Earlier this month, he was honored by the Philippine Retailers Association and the Department of Trade and Industry with the Philippine Retailers Association Outstanding Filipino Retailers President Award for his visionary leadership in retail development.
Like their elder siblings, the two youngest children of retail tycoon Henry Sy Sr., Herbert and Harley, have likewise carved a path within the vast SM business empire.
Herbert Sy has been a director of SM Prime since 1994; he is also adviser to the Board of SMIC and is currently the chairman of Supervalue Inc., the company which operates all SM Supermarkets, the cornerstone of SM Group’s retail empire.

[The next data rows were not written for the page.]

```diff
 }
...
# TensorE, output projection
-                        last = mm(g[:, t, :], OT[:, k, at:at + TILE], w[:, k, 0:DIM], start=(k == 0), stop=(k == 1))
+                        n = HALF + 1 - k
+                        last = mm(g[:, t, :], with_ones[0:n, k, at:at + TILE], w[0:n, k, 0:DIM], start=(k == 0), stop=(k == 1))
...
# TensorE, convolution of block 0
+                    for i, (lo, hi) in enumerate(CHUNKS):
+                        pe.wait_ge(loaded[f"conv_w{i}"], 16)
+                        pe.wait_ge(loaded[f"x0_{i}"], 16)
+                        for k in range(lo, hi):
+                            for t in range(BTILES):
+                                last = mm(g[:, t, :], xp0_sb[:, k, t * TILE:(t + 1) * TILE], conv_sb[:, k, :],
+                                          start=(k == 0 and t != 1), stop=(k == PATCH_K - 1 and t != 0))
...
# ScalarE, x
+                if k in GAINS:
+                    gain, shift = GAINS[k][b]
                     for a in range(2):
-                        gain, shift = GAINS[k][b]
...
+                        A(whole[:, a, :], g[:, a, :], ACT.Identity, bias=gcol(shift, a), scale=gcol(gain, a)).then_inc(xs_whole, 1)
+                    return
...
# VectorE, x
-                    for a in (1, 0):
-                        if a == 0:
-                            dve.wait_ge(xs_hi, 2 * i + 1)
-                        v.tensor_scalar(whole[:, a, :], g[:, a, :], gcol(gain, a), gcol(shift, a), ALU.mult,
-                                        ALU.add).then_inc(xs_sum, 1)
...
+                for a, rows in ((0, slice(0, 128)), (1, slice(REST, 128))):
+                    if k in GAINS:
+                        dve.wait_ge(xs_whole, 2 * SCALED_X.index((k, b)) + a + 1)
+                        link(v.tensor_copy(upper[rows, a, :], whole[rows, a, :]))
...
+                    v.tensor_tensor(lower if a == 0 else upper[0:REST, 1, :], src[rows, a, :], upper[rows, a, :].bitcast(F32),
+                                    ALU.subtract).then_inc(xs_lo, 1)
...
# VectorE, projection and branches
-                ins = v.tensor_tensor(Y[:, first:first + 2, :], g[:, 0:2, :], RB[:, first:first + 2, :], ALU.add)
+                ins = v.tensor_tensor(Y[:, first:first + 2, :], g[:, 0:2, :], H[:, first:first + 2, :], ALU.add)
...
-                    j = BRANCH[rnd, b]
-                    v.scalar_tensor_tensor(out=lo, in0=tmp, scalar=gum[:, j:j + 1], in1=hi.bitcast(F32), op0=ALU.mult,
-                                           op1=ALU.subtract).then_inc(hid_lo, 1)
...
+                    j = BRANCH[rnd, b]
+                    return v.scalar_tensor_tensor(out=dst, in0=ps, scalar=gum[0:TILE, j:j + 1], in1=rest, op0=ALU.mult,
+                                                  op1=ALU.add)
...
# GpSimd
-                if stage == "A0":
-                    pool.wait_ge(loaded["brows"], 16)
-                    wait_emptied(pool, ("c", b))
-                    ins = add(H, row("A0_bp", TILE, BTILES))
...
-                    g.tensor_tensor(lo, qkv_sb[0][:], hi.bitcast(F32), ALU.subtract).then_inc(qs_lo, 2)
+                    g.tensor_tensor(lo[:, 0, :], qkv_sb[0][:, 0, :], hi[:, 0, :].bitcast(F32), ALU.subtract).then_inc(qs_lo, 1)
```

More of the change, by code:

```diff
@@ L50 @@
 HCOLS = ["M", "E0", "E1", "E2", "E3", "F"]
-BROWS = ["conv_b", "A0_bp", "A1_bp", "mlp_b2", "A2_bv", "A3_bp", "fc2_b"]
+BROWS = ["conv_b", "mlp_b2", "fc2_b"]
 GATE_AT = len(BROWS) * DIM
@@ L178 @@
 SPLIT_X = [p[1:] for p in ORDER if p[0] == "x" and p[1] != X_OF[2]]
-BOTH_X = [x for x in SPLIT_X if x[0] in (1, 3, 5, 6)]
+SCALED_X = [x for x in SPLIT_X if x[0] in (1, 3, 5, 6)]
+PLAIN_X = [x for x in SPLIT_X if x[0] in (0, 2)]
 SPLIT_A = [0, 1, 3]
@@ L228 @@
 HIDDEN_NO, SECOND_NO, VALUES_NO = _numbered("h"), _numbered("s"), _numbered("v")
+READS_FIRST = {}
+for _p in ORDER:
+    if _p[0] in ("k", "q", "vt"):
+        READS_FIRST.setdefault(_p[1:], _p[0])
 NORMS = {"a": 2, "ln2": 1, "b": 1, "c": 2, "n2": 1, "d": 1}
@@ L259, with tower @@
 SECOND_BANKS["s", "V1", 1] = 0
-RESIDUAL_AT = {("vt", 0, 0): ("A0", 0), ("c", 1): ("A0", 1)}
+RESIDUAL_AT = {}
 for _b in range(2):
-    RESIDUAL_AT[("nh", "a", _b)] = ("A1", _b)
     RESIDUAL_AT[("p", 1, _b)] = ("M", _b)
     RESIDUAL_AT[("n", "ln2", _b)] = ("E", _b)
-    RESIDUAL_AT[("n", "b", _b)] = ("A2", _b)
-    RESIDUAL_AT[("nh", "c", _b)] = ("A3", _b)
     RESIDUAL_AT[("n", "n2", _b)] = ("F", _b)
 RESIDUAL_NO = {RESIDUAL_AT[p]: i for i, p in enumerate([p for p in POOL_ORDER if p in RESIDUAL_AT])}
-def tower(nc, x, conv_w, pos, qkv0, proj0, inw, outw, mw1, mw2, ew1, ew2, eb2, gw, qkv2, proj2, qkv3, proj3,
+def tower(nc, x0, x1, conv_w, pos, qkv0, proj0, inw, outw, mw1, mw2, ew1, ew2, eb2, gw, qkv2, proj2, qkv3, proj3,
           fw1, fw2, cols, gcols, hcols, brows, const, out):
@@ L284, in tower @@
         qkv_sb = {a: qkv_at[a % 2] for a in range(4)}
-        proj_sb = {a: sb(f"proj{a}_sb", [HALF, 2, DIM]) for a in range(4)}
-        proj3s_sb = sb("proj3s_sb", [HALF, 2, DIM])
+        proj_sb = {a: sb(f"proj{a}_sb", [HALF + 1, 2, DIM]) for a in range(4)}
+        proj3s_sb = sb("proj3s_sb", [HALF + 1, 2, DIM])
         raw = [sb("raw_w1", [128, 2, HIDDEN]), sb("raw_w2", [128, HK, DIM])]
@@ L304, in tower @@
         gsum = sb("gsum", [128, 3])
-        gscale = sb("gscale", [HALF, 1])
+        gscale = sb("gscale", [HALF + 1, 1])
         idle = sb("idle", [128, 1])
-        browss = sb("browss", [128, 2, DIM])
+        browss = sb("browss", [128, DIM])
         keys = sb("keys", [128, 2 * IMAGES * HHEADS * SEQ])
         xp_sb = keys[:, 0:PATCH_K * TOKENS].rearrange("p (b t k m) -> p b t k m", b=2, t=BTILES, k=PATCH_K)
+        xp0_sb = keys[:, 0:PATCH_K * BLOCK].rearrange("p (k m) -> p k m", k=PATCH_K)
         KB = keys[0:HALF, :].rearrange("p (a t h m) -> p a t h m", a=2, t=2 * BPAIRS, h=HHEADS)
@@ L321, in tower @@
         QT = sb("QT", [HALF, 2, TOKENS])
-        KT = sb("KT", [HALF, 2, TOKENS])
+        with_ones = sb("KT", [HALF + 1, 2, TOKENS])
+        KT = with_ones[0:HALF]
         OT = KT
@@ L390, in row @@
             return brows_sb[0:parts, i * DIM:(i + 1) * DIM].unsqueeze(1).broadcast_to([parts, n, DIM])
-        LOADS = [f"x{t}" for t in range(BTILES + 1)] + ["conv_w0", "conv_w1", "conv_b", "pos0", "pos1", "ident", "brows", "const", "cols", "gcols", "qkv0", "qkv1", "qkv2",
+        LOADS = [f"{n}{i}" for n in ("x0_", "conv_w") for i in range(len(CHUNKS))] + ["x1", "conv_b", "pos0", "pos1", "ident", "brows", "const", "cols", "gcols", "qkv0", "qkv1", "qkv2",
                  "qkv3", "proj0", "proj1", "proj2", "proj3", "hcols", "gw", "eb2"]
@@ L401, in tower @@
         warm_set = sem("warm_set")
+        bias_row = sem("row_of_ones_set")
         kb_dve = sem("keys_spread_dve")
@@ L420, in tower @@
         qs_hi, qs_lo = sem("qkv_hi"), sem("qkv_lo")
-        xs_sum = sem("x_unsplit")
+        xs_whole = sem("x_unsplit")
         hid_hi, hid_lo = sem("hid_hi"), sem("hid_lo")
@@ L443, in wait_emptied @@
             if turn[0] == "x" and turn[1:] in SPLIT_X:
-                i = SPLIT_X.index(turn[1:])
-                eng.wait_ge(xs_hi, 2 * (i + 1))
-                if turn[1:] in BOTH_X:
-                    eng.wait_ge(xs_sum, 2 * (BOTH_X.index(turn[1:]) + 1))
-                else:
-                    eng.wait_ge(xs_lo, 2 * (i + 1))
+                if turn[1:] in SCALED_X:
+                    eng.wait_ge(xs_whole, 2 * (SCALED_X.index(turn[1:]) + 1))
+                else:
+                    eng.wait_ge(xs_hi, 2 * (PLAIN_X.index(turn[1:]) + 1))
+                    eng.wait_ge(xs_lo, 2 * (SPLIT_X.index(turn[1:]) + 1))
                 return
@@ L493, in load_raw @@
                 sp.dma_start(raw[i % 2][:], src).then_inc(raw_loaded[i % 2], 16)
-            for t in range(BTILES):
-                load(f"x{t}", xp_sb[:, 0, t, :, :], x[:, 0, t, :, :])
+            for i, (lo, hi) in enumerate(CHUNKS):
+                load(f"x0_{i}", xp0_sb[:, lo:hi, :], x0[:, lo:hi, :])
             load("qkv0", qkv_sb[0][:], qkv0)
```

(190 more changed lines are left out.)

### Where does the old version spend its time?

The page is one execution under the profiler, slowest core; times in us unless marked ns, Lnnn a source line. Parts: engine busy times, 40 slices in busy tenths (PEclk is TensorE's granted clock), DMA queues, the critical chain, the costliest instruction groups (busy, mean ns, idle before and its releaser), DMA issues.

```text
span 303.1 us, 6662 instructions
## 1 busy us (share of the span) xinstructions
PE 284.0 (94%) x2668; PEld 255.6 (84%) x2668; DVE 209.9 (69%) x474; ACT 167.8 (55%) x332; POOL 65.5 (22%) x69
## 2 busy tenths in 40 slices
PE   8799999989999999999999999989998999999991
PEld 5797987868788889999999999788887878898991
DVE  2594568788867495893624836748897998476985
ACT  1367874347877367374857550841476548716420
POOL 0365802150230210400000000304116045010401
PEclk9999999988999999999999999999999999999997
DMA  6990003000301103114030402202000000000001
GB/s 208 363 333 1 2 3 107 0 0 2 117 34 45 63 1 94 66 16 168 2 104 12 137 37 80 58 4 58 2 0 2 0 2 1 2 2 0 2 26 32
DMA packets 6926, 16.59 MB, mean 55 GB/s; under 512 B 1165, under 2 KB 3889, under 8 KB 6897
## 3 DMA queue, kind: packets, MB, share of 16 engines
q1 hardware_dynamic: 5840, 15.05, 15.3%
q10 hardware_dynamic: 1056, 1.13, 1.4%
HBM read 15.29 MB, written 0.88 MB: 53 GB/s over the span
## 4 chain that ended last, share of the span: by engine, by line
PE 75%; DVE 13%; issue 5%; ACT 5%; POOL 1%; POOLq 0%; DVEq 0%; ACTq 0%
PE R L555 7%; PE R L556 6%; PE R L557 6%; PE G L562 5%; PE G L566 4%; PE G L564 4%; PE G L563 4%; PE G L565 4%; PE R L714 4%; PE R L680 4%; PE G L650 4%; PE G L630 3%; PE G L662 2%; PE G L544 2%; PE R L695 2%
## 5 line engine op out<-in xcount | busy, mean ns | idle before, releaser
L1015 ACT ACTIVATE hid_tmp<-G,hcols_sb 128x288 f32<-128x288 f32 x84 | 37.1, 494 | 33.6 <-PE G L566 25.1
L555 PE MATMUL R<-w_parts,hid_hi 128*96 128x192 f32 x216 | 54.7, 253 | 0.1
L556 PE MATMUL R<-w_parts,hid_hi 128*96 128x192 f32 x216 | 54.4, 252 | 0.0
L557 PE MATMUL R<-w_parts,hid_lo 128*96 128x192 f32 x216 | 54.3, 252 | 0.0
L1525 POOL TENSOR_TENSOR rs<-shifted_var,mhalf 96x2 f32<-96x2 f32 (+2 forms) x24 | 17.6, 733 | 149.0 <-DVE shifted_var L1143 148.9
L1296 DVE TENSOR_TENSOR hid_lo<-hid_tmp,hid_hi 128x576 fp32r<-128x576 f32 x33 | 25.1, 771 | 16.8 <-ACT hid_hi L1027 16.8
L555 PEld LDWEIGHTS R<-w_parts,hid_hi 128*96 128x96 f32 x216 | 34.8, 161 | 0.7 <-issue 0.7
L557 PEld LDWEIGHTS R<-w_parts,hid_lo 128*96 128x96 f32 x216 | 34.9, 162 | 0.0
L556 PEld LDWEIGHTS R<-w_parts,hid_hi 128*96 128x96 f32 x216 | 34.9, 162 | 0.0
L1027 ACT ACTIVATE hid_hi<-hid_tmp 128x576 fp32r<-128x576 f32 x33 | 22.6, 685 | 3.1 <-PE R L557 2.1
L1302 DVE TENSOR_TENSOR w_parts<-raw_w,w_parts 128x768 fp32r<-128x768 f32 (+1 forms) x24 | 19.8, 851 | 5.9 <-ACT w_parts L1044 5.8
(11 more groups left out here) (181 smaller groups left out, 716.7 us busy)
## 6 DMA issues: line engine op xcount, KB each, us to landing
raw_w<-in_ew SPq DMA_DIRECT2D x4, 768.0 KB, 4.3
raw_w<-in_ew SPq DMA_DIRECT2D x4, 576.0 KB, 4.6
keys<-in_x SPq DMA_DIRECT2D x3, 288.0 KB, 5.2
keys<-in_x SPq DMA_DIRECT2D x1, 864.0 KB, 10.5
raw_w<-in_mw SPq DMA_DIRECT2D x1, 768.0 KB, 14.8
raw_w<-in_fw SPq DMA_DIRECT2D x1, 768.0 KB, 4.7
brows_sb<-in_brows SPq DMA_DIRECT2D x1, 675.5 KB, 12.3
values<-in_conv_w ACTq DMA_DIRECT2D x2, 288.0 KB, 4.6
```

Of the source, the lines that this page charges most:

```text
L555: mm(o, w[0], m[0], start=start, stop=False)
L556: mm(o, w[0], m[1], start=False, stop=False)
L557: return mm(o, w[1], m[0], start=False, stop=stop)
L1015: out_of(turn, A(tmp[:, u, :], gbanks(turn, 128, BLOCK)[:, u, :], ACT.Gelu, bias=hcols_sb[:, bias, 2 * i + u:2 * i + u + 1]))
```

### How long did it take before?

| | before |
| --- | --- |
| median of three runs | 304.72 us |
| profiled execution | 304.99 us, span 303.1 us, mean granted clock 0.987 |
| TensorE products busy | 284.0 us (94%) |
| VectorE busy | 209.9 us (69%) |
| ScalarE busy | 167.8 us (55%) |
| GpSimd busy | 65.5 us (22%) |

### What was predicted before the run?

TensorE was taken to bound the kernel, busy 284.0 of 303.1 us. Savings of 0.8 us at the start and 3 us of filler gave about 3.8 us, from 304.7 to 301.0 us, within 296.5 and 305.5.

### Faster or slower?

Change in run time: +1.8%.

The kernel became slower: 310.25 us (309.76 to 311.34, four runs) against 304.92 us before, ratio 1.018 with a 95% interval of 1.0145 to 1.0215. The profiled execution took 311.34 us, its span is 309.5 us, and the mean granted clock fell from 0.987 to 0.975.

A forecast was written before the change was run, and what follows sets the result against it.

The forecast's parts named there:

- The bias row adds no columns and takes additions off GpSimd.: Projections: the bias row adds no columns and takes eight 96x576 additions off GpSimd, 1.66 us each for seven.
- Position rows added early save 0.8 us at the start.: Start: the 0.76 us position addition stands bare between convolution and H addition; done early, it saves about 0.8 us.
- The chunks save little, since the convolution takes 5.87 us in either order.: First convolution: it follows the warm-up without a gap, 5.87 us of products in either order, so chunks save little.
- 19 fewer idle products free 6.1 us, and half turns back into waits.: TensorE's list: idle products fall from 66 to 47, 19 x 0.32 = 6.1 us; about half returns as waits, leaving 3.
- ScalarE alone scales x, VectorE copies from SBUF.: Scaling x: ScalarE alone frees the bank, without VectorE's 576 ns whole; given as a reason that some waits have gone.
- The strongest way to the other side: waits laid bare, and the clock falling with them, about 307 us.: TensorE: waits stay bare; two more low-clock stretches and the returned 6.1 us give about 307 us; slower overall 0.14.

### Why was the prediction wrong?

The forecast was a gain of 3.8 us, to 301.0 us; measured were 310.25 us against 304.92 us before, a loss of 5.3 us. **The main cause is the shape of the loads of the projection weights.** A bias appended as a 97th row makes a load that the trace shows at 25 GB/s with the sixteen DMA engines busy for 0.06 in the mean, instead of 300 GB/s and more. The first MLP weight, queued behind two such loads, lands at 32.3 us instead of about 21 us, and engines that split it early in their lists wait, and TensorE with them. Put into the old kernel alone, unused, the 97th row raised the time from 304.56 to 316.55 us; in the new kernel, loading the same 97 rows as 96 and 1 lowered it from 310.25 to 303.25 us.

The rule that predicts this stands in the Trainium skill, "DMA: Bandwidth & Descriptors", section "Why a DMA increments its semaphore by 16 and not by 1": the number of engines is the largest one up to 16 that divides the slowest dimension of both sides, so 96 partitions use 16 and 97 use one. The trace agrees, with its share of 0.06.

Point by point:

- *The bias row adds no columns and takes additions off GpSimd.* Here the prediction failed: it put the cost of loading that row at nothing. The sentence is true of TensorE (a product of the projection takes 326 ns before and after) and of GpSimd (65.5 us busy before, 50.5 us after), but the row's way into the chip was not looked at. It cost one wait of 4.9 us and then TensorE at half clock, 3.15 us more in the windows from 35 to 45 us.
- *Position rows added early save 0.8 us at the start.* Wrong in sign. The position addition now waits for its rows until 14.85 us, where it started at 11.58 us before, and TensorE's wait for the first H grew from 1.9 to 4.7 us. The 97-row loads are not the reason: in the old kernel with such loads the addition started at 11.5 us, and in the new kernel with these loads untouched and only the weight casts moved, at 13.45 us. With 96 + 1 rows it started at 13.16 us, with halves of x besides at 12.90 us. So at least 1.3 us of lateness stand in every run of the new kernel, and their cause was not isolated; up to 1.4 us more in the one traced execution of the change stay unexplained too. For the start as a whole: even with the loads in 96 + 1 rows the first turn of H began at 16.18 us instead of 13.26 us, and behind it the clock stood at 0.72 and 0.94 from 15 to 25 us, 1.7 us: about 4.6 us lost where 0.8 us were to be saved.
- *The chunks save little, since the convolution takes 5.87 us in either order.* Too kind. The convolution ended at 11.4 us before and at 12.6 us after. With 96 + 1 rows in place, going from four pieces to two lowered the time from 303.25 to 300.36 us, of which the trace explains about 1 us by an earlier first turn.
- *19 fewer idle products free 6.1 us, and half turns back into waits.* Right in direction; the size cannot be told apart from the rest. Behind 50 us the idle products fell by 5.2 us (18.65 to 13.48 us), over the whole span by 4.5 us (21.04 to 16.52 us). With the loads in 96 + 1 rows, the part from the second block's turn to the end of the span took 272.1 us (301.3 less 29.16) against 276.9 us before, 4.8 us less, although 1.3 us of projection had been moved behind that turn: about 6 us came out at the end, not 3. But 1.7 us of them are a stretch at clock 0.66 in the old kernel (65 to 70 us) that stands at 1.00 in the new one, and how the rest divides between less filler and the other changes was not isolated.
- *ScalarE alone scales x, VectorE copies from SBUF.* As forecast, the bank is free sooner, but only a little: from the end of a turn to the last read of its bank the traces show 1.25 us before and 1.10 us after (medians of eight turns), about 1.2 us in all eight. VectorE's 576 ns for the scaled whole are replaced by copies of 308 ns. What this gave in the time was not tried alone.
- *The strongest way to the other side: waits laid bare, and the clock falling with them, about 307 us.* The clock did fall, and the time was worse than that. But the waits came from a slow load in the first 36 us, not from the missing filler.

He likewise is chairman of Super Shopping Market Inc., and Sanford Marketing Corporation as well as a director at Alfamart Trading Phils., Inc., and China Banking Corporation.
For his part, Harley Sy, the youngest among the siblings, is the executive director of SMIC and is, likewise, a director of China Bank and an adviser of BDO Private Bank. He is co-vice chairman of SM Retail whose retail chains include Ace Hardware and Toy Kingdom.
In August 2022, Mr. Sy increased his ownership stake in SMIC by 5.795 percent through a stock exchange with Allfirst Equity Holdings Inc. That strategic acquisition not only bolstered his personal stake, it also demonstrated his commitment to the company’s continued growth. The acquired shares came with ownership of geothermal fields in Tiwi, Albay and Makban, Laguna, further diversifying SMIC’s portfolio.
Through his progeny, the patriarch’s life and visions, live on, and how. Not too bad, for an émigré who came to this country many moons ago, with nary a cent in his pocket, and only his hard work, grit and his wits about him as he pushed on to carve a better life for himself and his children. And what a life it had been.